Harvard Admissions - Part 15

We noted in earlier posts that the Harvard admissions lawsuit might not have any fallout for UC because of the voter-enacted proposition that bans affirmative action in California public higher ed. It appears, from the NY Times article below, that there may be an exception, especially if (as expected) the issue eventually ends up at the Supreme Court.

With Echoes of Harvard Case, University of California Faces Admissions Scrutiny

By Anemona Hartocollis, NY Times, Nov. 15, 2018
https://www.nytimes.com/2018/11/15/us/university-of-california-admissions.html

An academic who studies affirmative action filed a lawsuit on Thursday against the University of California system, seeking access to a trove of records that he says could reveal whether the system defied state law by surreptitiously reintroducing race as a factor in admissions.

The lawsuit comes just two weeks after the end of a federal trial examining whether Harvard discriminates against Asian-American applicants. The California suit has clear echoes of that case, and it may signal the opening of a Pandora’s box of similar data requests at universities across the country, as opponents of race-conscious admissions seek ammunition for their cause.

“To me, this has always been a civil rights issue,” Richard Sander, the academic who is bringing the suit, said in an interview on Wednesday. “If you cut off the data, you’re saying we don’t think the public has a right to examine any of the factors determining admission or success at the university.”

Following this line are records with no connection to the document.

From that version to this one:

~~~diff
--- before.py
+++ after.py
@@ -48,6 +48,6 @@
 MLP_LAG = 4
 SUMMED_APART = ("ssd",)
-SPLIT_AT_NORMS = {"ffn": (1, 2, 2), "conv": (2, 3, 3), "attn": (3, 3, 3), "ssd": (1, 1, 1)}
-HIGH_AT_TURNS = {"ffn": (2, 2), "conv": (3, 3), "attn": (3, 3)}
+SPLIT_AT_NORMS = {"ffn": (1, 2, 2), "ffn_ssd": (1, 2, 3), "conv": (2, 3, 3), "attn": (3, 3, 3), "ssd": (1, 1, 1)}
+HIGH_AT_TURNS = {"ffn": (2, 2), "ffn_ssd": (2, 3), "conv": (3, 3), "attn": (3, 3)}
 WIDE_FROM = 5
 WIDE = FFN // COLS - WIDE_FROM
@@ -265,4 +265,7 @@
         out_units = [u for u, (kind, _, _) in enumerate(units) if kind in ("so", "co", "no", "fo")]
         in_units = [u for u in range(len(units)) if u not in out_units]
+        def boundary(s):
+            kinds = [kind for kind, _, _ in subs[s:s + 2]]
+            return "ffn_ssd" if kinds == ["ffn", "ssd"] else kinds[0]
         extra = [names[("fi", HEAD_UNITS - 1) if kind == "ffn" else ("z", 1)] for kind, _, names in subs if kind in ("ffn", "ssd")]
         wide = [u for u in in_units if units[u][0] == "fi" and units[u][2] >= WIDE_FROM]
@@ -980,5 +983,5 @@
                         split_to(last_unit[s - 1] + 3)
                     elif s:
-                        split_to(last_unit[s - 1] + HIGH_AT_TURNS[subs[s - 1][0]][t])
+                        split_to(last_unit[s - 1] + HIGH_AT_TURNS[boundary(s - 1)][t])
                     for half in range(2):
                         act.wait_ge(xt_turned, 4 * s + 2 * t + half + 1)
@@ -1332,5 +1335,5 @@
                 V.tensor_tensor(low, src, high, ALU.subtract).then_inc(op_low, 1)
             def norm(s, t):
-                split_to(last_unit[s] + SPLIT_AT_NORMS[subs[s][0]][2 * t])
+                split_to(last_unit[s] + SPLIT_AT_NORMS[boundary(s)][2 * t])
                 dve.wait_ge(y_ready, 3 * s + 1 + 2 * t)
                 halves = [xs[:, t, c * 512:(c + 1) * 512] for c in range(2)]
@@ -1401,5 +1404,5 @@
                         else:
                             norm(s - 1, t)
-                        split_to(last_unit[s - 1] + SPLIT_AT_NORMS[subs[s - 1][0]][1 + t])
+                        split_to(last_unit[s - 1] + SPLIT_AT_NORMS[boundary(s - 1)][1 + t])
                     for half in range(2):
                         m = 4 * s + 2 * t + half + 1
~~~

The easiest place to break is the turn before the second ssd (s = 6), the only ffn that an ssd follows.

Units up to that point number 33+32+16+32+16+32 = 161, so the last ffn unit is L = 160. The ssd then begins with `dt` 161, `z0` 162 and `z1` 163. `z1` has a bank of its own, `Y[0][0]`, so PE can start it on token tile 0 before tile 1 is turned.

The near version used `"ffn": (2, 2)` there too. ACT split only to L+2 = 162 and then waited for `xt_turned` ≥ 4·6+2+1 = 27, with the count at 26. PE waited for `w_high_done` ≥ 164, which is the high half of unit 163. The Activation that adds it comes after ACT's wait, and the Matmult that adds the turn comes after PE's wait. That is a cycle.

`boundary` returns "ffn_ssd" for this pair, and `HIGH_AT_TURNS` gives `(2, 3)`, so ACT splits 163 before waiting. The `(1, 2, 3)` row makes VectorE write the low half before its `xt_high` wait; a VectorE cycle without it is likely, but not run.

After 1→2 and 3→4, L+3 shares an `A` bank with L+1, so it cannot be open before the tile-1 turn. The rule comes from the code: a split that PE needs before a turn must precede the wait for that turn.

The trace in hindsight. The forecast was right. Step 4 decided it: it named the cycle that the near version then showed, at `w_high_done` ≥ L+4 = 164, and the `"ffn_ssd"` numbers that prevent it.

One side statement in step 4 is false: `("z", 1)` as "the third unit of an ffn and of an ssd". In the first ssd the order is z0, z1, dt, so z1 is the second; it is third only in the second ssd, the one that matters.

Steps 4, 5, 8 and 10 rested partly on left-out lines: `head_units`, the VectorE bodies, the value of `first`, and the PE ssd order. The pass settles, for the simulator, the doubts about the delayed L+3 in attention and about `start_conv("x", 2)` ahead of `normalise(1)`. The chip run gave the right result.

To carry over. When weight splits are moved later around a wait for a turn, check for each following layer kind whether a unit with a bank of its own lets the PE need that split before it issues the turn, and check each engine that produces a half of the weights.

A newly formed nonprofit called Asian American Community Services Center, led by George Shen, a businessman and recent Republican candidate for the California State Senate, has joined Mr. Sander in the lawsuit. Mr. Shen said many Asian-Americans believe that “we’re not getting a fair shake, so this is a big issue.”

Unlike Harvard, which makes no secret of its race-conscious admissions but says it does not discriminate, the nine undergraduate colleges that make up the University of California are prohibited by state law from even considering the race or ethnicity of applicants. California has banned affirmative action in colleges and universities since 1996.

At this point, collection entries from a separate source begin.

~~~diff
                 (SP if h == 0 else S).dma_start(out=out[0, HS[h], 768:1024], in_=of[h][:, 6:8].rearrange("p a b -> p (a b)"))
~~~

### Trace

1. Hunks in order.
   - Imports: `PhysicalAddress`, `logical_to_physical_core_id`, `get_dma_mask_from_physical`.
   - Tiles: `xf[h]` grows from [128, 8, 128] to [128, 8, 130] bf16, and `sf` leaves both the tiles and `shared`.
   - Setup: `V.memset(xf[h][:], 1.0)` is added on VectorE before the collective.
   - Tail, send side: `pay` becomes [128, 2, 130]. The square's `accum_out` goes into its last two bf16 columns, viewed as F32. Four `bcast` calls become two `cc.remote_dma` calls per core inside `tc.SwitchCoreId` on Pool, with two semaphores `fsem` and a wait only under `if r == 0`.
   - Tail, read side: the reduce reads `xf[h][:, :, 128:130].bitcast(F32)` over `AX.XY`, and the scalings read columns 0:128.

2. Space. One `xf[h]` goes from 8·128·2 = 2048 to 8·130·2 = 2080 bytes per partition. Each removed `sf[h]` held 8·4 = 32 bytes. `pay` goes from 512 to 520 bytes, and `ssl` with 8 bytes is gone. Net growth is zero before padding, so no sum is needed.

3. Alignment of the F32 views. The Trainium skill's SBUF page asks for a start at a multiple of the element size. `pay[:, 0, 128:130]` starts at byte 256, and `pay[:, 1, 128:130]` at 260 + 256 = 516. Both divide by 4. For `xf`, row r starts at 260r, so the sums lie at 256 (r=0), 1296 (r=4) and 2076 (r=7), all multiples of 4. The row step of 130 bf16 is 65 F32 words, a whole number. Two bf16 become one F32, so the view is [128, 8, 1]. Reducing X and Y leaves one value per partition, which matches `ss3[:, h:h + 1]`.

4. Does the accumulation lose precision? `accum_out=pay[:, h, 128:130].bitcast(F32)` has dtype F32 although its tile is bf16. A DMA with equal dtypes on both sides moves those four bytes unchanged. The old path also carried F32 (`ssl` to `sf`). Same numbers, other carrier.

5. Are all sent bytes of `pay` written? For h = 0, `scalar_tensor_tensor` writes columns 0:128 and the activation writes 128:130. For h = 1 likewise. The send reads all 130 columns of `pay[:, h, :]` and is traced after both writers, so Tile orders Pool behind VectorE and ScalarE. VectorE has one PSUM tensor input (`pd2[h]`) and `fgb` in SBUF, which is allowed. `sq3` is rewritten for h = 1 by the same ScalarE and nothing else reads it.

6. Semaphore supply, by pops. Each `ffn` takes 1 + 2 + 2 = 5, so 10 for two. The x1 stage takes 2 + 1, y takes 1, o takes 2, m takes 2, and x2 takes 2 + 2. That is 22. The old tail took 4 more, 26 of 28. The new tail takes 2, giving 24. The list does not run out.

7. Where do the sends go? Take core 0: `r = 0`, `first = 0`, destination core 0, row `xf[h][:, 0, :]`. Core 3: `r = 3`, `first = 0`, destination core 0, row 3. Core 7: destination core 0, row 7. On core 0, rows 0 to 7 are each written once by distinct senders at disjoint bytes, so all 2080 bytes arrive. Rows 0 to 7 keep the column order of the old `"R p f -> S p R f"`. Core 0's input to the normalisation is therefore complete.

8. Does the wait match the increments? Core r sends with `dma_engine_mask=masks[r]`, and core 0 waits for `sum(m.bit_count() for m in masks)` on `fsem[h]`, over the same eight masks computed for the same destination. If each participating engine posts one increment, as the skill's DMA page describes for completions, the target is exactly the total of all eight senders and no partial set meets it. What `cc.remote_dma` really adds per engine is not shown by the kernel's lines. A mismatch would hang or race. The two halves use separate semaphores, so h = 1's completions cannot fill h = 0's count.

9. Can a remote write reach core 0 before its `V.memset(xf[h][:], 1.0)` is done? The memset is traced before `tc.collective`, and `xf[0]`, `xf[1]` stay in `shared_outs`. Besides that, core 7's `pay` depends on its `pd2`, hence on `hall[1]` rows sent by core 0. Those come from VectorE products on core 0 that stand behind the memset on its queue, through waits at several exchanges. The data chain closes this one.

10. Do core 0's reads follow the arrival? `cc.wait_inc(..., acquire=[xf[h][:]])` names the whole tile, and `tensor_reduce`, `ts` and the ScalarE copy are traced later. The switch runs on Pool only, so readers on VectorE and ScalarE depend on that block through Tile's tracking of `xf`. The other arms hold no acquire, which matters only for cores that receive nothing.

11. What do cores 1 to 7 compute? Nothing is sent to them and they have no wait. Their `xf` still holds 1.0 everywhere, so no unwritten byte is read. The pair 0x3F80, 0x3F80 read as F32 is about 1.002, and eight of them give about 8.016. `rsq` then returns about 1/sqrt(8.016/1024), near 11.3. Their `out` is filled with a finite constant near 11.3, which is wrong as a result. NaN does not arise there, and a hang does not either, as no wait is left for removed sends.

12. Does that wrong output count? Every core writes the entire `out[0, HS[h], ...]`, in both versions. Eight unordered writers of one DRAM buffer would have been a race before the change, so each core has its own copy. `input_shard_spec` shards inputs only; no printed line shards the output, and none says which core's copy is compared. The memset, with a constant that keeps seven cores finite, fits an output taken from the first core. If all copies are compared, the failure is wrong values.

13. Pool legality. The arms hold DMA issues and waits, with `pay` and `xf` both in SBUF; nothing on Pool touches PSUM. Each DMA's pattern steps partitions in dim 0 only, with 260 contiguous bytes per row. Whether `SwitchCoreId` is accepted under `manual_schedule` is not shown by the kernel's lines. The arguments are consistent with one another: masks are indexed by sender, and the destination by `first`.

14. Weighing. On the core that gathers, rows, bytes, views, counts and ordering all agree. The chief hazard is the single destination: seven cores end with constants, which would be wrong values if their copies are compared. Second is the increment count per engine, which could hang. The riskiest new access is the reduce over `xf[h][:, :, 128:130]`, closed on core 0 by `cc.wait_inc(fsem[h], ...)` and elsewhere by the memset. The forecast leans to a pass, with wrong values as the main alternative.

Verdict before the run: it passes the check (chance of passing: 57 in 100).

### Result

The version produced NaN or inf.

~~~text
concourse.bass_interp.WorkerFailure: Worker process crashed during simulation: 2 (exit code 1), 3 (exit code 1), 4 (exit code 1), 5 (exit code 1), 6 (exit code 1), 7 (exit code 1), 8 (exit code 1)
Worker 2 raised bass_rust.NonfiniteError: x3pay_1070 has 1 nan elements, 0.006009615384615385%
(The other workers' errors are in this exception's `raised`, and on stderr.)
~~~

Professor Sander, a law professor at the University of California, Los Angeles, is a prominent proponent of the contentious “mismatch” theory, which holds that students who receive substantial admissions preferences — some racial minorities, for instance, but also so-called legacy applicants and athletes — often flounder and fail, whereas they would flourish if they went to universities to which they would be better matched.

He said he believed the damage was greatest when universities weighed race heavily over other factors, and that he was not opposed to the use of slight racial preferences.

But Professor Sander said he also believed that researchers and universities were too focused on admissions data when analyzing campus diversity. They should also be looking at outcomes data, he said, which includes majors, grades, how long it took students to graduate, whether they went to graduate or professional school and even their earnings after graduation.

That is the type of data Professor Sander is seeking in his lawsuit. He said he had received several years’ worth of similar data from the University of California in 2008, and found that even though the number of black and Hispanic students admitted to Berkeley and U.C.L.A. fell after the affirmative action ban, the drop was more than offset by increases in enrollment at other campuses and increases in graduation rates. More talented students applied to the top schools, he said, while others began at less elite campuses and transferred up.

For the past year, he said, the university system has blocked his public records requests for data from the past decade so he can update his studies, even though he has offered to pay for it himself.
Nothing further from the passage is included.